L’homme rare est votre première pièce avec des hommes. Qu’est-ce qui a motivé ce choix ?

Oui, c’est une pièce composée de mecs qui viennent du Liban, de France, de Côte d’Ivoire et du Mali. J’ai appelé la pièce L’homme rare en référence à l’histoire de l’esclavage, à cette époque où l’on venait chercher des esclaves bien musclés et bien dodus à qui l’on assignait une tâche en fonction de leur morphologie. Aujourd’hui, ce sont les grandes sociétés occidentales qui viennent puiser les matières premières en Afrique. L’homme rare est une manière de rendre hommage à ce peuple noir, considéré comme de la matière première. Je me suis posé la question du regard que l’Occident porte sur le corps noir et vice versa… Qu’est-ce que le public recherche dans ce corps noir ? Je me suis rendu compte que ce n’est pas seulement à lui de répondre, mais aussi à nous, en interrogeant le regard que nous portons sur l’Occident.

Je me suis demandé aussi si l’homme rare existait. Je ne sais pas quoi répondre sinon que l’esprit n’a pas de couleur. C’est pourquoi les hommes dans cette pièce ne sont pas tous noirs, le choix s’est fait à travers les rencontres que j’ai faites. Je n’aime pas faire d’auditions. Mais ils ont tous aussi été choisis de la même manière : en leur tâtant les fesses !

 

Dès les premières secondes, le public est happé par le plaisir et la joie de danser des cinq interprètes. Est-ce une valeur inhérente à votre travail ?

Ça part toujours du plaisir. Et ce début sur la musique reggae, c’est comme si c’était leur dernière danse, c’est la consigne que je leur ai donnée. Il s’agit de danser comme si c’était la dernière fois et faire en sorte que cela reste dans la mémoire des gens. Je dis aux danseurs que leur mission, pendant ce reggae, c’est de déplacer le public sur le plateau. C’est comme si j’imaginais que le monde entier dansait du reggae. J’aime toujours commencer dans un feeling sans pression. Pour moi, ces hommes pouvaient être nus et être à l’aise sur scène. Je ne me suis pas demandé comment m’y prendre, ni même si c’était possible. C’est venu… Ce qui m’importe, c’est de créer une atmosphère, un esprit, une énergie, liés aussi à ce mélange de cultures différentes.

 

Le dos efface les identités et la nudité expose les corps. Qu’est-ce qui vous intéresse dans cette double radicalité ?

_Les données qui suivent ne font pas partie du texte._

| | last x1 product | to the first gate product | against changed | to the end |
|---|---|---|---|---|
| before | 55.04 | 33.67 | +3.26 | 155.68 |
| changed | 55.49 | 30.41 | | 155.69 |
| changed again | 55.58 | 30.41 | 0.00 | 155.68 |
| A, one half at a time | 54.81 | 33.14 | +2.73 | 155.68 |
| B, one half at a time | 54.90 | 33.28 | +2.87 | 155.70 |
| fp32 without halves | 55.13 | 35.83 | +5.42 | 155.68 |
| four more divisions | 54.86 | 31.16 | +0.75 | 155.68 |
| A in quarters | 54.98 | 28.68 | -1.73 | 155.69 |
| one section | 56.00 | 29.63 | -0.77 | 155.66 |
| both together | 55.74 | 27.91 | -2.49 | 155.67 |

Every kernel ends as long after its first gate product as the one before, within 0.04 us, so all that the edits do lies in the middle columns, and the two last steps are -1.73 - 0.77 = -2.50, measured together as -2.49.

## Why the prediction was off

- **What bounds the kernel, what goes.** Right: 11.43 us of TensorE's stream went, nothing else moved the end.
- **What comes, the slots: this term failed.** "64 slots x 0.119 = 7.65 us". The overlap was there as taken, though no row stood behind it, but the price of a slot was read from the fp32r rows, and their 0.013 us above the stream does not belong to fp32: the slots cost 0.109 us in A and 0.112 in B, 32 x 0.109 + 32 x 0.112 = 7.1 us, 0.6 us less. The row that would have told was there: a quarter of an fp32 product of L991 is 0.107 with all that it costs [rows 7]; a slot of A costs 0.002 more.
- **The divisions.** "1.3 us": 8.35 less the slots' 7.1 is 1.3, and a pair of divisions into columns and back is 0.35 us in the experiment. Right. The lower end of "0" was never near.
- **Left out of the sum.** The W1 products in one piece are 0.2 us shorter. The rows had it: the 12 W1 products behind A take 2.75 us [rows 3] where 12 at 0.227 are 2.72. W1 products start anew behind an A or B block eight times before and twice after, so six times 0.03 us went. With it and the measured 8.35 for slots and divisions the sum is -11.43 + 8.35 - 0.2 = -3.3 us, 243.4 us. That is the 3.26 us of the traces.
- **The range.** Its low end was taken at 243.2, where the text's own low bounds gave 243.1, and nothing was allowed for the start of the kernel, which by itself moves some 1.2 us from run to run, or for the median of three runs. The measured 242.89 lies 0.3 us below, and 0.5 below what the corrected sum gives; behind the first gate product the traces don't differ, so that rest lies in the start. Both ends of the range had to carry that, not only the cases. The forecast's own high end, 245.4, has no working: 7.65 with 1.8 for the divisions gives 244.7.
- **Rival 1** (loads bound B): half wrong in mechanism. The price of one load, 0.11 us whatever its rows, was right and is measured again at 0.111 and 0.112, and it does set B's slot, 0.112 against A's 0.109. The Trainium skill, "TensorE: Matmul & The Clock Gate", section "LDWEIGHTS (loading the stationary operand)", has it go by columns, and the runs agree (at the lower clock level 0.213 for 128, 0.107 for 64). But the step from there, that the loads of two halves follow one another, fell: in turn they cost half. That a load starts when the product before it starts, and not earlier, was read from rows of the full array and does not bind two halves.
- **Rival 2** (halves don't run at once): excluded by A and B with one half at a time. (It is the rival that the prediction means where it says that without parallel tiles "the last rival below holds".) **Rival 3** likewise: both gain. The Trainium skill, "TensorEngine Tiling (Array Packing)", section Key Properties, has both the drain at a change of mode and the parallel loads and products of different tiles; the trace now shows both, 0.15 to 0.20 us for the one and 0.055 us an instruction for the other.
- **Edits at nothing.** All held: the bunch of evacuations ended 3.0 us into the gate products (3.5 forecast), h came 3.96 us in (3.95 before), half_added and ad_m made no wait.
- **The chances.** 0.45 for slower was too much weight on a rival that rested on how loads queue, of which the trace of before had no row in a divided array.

Quand on dit à un homme qu’il a de belles fesses, de grosses fesses, c’est comme si on lui arrachait sa dignité. Un jour, une spectatrice m’a dit qu’elle sentait quand même la virilité dans la pièce, alors je lui ai demandé ce que c’était que la virilité. Les femmes aussi ont une virilité. On parle toujours de la virilité des hommes et de la fragilité des femmes, mais on a toutes et tous une vulnérabilité en nous. L’homme rare explore cette ambiguïté, à la fois de la masculinité et de la féminité.

La nudité renvoie aussi à celle des esclaves, et le dos, d’une certaine façon aux hommes politiques. Les politiciens, avant les élections, se présentent face à nous, la bouche pleine de promesses. Mais après les élections, tu te rends compte que pendant leur campagne, ils nous parlaient avec leur cul ! Donc je suis curieuse de savoir ce qui se passe devant. Il y a quelque chose de mystérieux à ne nous donner à voir que le dos. L’homme rare, c’est aussi celui qui tente de percer ce mystère, de casser ce code.

 

Votre travail déconstruit les représentations du corps et démultiplie les figures sans tomber dans les clichés, notamment avec l’usage de ces tissus. Peut-on parler d’un travail sur la transformation ?

Oui, et c’est important. Si on n’arrive pas à se transformer, ça ne vaut pas la peine. Je n’ai pas le temps de m’apitoyer. Quand on naît, on est nu et quand on meurt, on est nu. Ce tissu blanc nous accueille quand on naît et ce tissu part avec nous. Comment nous accompagne-t-il jusqu’à la fin de notre vie ? De ces tissus naissent des images et des figures différentes, mais je n’aime pas les nommer, je laisse le public voir ce qu’il a à voir. Avec le dos et la nudité, je le pousse à assumer sa posture de voyeur. Ça l’amène forcément à se poser des questions sur son regard et son propre corps. C’est à cela que j’invite le public.